Eric Panicco, a candidate for Master of Arts in Sustainability at Wake Forest University, is undertaking an independent study for CPR Member Scholar Sidney Shapiro.
On August 3 of last year, the Environmental Protection Agency (EPA) released the Clean Power Plan. It was a historic moment for President Obama, one he commemorated by observing, “We’re the first generation to feel climate change, and the last one that can do something about it.”
Should it survive the inevitable court challenge launched within days of its release, the Clean Power Plan would reduce greenhouse gas emissions (GHGs) as an important part of a strategy to mitigate the effects of climate change. However, because of the GHGs that humans have already released, we will have to address the effects of climate change that are already well underway. Mitigation efforts such as the Clean Power Plan are important to keep those effects to a minimum, but our regulatory agencies have an additional task when it comes to climate change: employing successful adaptation strategies.
The Coastal Zone Management Act (CZMA) is one such endeavor. Passed in 1972, the CZMA is administered by the National Oceanic and Atmospheric Administration. Like many pieces of federal legislation, it encourages a cooperative partnership among the federal, state, and local governments. In subsequent amendments 18 years later, Congress added this language: “Because global warming may result in a substantial sea level rise with serious adverse effects in the coastal zone, coastal states must anticipate and plan for such an occurrence.”
In response to the original CZMA, North Carolina passed the Coastal Area Management Act (CAMA) in 1974. It requires all 20 coastal counties of North Carolina to create and update a land-use plan and lays out requirements for those plans. There are also municipalities in these counties that opt to create their own land-use plans that satisfy CAMA requirements. This allows individual municipalities to create plans more specific to their own needs. Over the last couple decades, and especially in the last decade, more and more municipalities have been opting to write their own land-use plans to augment the county plans.
Because of two factors, the planning need is greater now than ever before. The first is in increased development, both along the coastline and elsewhere in these counties. Greater investment has led to greater interest in land-use management. The second is increased maintenance due to rising sea levels. A North Carolina highway near the ocean, for example, has been relocated and repaired several times over the course of its life. Yet, as the room for relocating westward is running out, bridges, ferries, and other alternatives are starting to become part of the conversation.
Unfortunately in 2011, the North Carolina legislature required adaptation planning to use a historical approach to predict sea-level rise, which modeled a straight line on top of the sea-level rise over the past 100 years and used it to project the same linear rise into the future. The law prevented coastal communities from using the more accurate scientific predictions of accelerated sea-level rise. This is akin to projecting straight-line growth for a business that is beginning to expand and increase its revenue.

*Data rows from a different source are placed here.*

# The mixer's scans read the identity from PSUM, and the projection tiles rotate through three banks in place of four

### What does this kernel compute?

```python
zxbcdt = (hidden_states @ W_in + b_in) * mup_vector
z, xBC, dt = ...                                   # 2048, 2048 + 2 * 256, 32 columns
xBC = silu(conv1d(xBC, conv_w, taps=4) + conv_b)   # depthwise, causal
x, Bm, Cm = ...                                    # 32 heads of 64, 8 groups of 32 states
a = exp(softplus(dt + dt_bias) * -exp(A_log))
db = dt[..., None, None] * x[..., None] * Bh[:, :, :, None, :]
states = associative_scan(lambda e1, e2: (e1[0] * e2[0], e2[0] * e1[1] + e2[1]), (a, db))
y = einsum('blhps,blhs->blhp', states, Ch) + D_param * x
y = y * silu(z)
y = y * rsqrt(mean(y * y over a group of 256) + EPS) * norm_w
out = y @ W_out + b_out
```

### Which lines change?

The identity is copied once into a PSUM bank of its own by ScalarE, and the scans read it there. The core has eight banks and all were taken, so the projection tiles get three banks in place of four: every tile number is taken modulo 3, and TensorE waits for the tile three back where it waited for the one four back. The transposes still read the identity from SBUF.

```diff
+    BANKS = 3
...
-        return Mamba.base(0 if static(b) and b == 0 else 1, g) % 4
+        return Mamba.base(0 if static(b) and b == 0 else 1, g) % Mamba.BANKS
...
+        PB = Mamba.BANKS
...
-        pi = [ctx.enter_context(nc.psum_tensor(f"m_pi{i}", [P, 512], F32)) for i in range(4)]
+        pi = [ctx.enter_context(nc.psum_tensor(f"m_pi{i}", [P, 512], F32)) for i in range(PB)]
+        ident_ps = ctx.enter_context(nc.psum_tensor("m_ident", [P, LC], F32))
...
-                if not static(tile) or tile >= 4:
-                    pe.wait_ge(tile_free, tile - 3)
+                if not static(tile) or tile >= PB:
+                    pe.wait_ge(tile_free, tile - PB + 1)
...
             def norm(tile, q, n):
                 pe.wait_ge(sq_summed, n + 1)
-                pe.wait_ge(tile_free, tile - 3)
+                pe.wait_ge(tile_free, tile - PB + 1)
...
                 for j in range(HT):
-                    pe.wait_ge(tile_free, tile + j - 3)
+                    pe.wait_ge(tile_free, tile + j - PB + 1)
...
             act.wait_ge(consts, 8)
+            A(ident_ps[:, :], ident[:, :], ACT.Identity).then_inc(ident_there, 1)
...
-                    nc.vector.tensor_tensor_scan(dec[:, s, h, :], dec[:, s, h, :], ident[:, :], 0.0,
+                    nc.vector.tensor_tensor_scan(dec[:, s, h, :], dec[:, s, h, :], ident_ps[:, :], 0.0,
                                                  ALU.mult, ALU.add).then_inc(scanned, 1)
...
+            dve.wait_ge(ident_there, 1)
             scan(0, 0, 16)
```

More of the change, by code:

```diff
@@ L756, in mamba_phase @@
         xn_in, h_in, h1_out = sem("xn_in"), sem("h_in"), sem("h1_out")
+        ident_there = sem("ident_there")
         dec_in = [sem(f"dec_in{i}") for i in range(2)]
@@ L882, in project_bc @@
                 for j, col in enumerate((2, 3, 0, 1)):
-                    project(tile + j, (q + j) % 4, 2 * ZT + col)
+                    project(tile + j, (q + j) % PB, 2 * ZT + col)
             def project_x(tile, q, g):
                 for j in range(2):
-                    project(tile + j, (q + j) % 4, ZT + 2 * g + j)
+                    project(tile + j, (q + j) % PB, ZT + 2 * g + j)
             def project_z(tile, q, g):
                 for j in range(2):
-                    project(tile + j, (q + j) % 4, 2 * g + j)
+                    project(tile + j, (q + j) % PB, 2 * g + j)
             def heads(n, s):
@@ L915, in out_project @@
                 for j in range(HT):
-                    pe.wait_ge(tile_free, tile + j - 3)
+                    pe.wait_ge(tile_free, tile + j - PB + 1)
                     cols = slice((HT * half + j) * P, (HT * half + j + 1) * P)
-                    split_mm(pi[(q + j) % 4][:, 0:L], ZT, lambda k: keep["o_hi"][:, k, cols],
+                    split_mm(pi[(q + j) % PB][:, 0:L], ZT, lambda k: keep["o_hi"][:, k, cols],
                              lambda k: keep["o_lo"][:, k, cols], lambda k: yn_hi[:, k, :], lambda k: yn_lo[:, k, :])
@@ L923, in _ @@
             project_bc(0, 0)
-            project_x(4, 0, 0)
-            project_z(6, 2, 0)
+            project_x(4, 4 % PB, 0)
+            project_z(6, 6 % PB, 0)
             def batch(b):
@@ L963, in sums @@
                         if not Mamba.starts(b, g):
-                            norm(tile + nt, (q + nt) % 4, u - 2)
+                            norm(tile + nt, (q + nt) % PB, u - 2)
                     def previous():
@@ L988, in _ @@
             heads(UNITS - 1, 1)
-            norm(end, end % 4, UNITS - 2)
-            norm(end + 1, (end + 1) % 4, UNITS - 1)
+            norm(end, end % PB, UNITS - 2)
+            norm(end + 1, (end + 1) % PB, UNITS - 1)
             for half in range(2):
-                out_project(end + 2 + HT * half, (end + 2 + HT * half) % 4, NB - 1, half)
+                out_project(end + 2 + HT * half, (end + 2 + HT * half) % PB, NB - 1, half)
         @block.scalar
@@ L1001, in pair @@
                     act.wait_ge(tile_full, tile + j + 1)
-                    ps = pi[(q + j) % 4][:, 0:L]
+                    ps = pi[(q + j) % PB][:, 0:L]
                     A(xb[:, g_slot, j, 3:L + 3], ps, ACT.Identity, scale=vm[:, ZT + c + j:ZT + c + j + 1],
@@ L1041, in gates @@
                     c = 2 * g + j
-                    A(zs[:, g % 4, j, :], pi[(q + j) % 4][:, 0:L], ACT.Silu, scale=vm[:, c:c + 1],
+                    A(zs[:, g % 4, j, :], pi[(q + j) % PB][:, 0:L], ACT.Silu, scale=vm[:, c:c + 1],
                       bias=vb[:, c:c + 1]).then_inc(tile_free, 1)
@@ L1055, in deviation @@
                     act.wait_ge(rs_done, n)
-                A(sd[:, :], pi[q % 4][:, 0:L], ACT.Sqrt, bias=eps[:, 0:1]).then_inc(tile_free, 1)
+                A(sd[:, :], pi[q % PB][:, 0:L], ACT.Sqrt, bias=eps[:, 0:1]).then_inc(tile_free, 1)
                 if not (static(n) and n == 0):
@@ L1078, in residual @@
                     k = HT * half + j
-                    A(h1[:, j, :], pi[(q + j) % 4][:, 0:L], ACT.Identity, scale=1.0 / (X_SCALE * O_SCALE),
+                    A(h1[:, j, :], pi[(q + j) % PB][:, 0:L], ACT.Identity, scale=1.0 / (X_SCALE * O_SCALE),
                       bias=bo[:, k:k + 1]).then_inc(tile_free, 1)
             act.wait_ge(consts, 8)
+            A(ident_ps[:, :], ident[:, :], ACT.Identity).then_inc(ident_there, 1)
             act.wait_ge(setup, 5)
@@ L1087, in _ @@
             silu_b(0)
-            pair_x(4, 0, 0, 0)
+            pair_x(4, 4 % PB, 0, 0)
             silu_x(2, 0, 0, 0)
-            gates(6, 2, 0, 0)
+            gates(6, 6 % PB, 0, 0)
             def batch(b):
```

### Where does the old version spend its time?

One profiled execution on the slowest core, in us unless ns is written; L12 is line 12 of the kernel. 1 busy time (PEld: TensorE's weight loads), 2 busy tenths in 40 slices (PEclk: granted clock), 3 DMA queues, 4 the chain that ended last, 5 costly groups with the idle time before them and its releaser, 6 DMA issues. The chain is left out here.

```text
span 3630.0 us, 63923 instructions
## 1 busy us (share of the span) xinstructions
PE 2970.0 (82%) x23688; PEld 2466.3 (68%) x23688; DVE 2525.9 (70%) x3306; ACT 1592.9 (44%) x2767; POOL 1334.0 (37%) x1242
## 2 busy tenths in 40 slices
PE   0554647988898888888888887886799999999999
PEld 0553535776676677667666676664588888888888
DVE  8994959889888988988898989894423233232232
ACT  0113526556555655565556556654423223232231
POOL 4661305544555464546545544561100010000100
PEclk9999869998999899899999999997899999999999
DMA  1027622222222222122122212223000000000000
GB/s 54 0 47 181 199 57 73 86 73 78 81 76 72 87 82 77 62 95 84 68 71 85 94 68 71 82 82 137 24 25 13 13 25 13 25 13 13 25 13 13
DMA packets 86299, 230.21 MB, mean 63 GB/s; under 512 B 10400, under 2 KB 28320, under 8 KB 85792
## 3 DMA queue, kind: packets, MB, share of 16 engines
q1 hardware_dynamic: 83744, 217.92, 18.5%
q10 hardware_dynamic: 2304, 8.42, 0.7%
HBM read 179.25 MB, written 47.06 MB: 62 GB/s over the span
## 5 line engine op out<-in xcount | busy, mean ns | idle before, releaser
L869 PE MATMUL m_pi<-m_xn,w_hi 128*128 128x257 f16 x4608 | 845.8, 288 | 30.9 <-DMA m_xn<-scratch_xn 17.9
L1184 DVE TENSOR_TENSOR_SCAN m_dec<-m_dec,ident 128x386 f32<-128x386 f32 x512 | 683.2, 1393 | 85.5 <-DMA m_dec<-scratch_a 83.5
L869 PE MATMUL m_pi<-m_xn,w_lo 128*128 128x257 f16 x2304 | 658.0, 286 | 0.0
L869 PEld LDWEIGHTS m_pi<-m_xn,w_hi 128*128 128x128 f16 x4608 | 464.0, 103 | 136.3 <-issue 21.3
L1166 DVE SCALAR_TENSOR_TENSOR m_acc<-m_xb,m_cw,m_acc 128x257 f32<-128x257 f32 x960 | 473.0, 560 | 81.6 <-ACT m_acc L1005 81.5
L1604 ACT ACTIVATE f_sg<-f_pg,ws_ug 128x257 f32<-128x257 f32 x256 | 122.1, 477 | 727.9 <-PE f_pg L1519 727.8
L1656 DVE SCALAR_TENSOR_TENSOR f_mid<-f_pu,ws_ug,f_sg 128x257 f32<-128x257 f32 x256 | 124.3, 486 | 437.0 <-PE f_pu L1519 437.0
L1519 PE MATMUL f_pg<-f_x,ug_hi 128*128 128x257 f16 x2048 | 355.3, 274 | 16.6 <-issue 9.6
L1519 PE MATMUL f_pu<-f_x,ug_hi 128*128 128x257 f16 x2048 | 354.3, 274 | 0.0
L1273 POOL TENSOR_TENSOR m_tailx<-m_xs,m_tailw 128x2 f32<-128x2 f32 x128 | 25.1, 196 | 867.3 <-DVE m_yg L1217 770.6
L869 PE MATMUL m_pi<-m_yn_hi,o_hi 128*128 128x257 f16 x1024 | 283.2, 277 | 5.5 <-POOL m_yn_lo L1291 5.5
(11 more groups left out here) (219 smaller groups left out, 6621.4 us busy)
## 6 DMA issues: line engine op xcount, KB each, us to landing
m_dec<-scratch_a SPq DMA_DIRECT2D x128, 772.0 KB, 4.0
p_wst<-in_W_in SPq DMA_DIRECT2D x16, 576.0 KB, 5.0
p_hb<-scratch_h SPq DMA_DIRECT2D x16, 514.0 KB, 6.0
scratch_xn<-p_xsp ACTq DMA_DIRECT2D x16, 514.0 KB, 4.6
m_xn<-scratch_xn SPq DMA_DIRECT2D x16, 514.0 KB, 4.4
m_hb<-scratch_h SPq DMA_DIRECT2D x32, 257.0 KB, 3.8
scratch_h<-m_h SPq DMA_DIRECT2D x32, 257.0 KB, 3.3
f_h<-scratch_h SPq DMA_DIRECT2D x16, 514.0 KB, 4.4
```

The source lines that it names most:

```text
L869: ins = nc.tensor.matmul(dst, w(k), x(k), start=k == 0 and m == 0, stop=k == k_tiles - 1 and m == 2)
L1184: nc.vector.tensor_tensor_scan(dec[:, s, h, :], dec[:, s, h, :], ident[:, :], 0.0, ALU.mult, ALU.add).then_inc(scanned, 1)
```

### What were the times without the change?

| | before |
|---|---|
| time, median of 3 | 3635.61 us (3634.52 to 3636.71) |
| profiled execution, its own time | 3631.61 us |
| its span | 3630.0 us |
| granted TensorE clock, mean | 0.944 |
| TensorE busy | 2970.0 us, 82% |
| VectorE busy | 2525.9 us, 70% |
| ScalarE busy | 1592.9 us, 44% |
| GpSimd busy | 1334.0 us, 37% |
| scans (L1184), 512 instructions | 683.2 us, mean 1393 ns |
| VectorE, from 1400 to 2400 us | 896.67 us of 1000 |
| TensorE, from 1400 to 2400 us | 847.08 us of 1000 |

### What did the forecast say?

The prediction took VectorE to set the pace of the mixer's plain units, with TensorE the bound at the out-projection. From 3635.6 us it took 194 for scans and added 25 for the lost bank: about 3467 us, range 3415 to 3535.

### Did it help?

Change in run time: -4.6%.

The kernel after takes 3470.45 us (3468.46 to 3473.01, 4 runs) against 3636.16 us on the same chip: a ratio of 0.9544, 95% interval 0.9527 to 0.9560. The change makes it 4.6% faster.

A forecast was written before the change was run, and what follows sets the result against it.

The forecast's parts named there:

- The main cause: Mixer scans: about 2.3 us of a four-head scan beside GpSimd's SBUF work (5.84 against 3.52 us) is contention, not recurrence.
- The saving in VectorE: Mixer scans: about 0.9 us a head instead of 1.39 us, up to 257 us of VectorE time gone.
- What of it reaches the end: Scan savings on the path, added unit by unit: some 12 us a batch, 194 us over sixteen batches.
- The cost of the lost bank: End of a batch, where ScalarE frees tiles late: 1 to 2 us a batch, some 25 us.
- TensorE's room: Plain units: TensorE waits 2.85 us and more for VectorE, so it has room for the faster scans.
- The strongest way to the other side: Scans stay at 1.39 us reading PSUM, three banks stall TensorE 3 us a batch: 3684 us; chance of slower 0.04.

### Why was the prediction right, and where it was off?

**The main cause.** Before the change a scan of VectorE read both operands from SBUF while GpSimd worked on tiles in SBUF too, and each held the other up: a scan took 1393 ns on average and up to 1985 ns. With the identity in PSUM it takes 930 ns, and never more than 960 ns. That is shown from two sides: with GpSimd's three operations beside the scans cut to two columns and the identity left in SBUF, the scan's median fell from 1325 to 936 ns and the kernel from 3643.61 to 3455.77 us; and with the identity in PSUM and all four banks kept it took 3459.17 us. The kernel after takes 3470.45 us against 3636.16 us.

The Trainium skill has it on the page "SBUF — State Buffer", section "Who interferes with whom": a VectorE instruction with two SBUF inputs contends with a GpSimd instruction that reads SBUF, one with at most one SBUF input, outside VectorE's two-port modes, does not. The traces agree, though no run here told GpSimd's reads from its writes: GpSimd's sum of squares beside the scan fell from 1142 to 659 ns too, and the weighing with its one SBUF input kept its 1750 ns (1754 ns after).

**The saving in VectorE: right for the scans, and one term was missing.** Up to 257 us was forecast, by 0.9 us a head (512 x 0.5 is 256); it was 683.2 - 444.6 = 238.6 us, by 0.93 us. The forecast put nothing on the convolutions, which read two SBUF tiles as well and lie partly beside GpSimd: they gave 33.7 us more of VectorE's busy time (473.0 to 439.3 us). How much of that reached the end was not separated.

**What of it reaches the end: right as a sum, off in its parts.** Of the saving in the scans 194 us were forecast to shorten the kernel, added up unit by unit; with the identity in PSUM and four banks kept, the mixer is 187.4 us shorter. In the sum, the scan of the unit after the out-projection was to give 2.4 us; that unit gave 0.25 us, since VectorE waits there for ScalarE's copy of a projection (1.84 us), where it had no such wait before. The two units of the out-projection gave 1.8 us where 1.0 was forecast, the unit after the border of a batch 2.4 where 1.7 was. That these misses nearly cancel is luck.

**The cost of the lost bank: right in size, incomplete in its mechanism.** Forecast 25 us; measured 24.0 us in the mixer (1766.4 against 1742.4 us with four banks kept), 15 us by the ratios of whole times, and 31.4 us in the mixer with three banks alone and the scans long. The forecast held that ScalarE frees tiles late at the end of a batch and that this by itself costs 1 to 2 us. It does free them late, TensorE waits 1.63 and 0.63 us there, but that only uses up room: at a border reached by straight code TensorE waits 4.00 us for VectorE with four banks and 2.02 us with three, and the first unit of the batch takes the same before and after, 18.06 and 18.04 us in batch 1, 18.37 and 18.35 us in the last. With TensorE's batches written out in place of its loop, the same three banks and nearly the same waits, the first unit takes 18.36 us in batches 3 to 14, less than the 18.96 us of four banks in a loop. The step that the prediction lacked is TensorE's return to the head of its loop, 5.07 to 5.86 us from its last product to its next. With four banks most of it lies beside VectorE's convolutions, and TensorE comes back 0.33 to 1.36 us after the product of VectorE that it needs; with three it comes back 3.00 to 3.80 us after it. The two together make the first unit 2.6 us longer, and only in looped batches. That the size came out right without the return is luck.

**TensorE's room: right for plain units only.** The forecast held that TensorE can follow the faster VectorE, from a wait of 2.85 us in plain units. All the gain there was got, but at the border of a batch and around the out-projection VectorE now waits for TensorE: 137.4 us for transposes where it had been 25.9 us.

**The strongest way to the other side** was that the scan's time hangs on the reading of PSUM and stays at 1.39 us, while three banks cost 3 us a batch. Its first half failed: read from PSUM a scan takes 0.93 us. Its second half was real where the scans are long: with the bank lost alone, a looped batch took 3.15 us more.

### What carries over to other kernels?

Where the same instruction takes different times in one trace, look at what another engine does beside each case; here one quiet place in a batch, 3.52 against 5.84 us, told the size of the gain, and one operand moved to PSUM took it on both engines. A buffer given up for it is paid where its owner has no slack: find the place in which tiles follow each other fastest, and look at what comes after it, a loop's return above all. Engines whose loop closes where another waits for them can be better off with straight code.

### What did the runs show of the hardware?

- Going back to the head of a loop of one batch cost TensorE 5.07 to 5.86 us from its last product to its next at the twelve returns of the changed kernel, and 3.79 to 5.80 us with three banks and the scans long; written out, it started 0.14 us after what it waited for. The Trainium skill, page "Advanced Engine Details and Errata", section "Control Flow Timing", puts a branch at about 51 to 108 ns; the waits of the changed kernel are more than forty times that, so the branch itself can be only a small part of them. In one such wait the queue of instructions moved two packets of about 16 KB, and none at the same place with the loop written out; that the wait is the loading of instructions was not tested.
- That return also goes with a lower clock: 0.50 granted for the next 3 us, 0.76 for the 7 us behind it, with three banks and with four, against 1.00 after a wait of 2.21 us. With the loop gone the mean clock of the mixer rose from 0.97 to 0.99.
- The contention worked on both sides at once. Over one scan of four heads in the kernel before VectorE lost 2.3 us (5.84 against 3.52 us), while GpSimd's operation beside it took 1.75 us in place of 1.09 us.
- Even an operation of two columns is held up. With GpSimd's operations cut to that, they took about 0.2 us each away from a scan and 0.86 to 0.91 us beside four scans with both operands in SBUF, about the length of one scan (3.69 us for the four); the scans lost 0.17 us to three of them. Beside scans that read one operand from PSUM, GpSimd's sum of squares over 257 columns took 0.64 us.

Fortunately, as of July 1, 2016, counties will no longer be forced to turn a blind eye to scientific consensus. Responding to adverse public reaction, the state legislature amended its previous legislation in 2012. Just last month, the Coastal Resources Commission delivered the final version of the Sea Level Rise Assessment Report to the Environmental Review Commission. In only a couple months, North Carolina’s 20 coastal counties will be able to take these accelerated rates of sea-level rise into account when creating their land-use plans.
In the end, after a rocky start, science prevailed over politics in North Carolina.